Thursday, May 31, 2018

Lyme looks like...

Lyme disease awareness

One last thing I really want to draw attention to. I've written it before, it's known to be a fact by anyone who knows anyone with Lyme disease - an not usually before...



Lyme disease is an invisible illness

This does make it difficult to understand - trust me, it makes it difficult to LIVE, never mind understand. 

Do I want someone to say, 
"You look great today!"
... erm, well I thought I wanted it, but I feel like the room is spinning, my head is buzzing, a migraine is threatening, and I took double my anti-nausea meds.... GREAT you say? Really?

Ok, so I want someone to acknowledge how awful I feel.. [usually my mum...]
"You look awful today..."
...AWFUL... I know I feel awful, but do they really need to TELL ME... OUT LOUD?!

It's complicated...


These are all photographs of me taken in the past year:

A couple in bed: bad days, also I think I'm infusing meds in one.

In others I am ready to go out:
I will do something normal.
I will enjoy this.
I will not throw up in the car...

Make up: mask, concealer, eyes painted open

Cap: I've not washed my hair... But isn't my 'feminist' pin cute?

Braid: I've not washed my hair, but I'm still at the dry shampoo stage.

Sunglasses: either you're not seeing the bags under these eyes; or my eyes are not tolerating any bright lights today.

Lipstick: a secret I read in a magazine - bright lips distract attention from anything else! (Seriously... it works, no other makeup required... although maybe sunglasses... and a cap 😉)

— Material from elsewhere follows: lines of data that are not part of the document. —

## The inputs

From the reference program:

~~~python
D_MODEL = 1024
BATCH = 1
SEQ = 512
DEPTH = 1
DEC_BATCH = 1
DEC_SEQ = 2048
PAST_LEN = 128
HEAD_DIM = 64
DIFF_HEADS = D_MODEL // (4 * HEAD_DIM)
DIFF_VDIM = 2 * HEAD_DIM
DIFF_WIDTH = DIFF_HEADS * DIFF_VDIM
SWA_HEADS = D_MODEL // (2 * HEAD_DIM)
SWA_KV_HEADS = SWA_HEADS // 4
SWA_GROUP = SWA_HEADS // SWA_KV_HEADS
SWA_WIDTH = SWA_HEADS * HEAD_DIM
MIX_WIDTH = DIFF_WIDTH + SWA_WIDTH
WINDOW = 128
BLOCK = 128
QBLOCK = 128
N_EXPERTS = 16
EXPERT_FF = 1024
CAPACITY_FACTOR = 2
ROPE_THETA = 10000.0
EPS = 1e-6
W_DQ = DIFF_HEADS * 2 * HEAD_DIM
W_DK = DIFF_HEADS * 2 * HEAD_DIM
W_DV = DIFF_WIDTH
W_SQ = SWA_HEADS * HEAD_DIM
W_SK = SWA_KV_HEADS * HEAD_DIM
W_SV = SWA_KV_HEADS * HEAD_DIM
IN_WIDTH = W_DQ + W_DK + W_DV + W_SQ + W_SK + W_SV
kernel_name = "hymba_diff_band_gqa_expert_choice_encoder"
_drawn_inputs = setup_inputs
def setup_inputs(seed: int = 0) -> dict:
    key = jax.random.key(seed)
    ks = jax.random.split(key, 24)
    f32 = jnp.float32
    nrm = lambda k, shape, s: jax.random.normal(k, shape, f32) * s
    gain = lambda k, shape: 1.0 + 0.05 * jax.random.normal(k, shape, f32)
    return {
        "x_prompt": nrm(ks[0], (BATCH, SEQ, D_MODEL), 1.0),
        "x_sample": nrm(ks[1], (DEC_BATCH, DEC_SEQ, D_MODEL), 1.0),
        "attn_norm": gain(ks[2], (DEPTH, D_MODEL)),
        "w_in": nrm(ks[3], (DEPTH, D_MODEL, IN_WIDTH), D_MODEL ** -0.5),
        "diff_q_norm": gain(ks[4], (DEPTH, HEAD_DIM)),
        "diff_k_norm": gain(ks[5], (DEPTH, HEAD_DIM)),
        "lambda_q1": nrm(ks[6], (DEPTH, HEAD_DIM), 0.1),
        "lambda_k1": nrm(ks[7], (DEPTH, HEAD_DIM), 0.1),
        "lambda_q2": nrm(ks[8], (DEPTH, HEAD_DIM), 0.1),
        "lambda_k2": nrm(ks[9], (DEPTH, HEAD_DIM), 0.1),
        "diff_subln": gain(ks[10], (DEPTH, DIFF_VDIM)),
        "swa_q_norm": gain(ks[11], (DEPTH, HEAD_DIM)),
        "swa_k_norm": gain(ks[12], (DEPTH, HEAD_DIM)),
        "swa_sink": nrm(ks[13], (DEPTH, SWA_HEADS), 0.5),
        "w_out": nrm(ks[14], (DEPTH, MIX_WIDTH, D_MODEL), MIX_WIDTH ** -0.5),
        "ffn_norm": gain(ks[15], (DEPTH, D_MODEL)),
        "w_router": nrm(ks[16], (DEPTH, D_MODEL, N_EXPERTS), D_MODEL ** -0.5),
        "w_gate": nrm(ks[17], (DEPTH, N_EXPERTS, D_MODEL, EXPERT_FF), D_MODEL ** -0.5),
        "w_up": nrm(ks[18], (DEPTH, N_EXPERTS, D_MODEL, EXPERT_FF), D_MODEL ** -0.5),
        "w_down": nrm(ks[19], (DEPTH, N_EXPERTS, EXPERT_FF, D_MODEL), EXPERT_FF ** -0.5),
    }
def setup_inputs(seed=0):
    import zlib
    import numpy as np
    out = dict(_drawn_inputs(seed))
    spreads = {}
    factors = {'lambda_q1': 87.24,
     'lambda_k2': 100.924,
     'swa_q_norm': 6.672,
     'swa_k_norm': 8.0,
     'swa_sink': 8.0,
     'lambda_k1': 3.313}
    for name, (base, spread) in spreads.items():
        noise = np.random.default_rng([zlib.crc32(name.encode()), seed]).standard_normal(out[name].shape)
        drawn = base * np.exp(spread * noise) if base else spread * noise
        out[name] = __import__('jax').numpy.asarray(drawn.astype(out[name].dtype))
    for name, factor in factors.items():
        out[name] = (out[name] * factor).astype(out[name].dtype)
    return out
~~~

Really, when it comes down to it, we don't want to be ill. We don't want to 'look sick'; but we also don't want to be doubted. And no, sorry, I don't know what you're actually supposed to say to a friend. Just be nice. Believe them. And take chocolate. Or herbal tea. 





Tuesday, May 29, 2018

Lyme awareness: Lyme is...

Lyme disease awareness

This year is proving to be a tough one. Treatment is working, but energy levels (& computer tolerance levels... eyes, concentration, headaches) are low.

A few awareness points for 2018:




Lyme symptoms can vary greatly from person to person. It depends on what areas of the body the infection attacks. Rather like when some people get a bad cold they end up with a sore throat, and others may end up with sore ears - we are all unique. This can make it especially difficult for doctors to diagnose, especially when lab tests are not reliable, and even moreso, when they are not done in the small window of time that *may* show an immune response to borrelia infection.

The list above is nowhere close to exhaustive - close to 200 individual symptoms have been linked to Lyme disease (see ILADS.org or lymediseaseuk.com for further details). 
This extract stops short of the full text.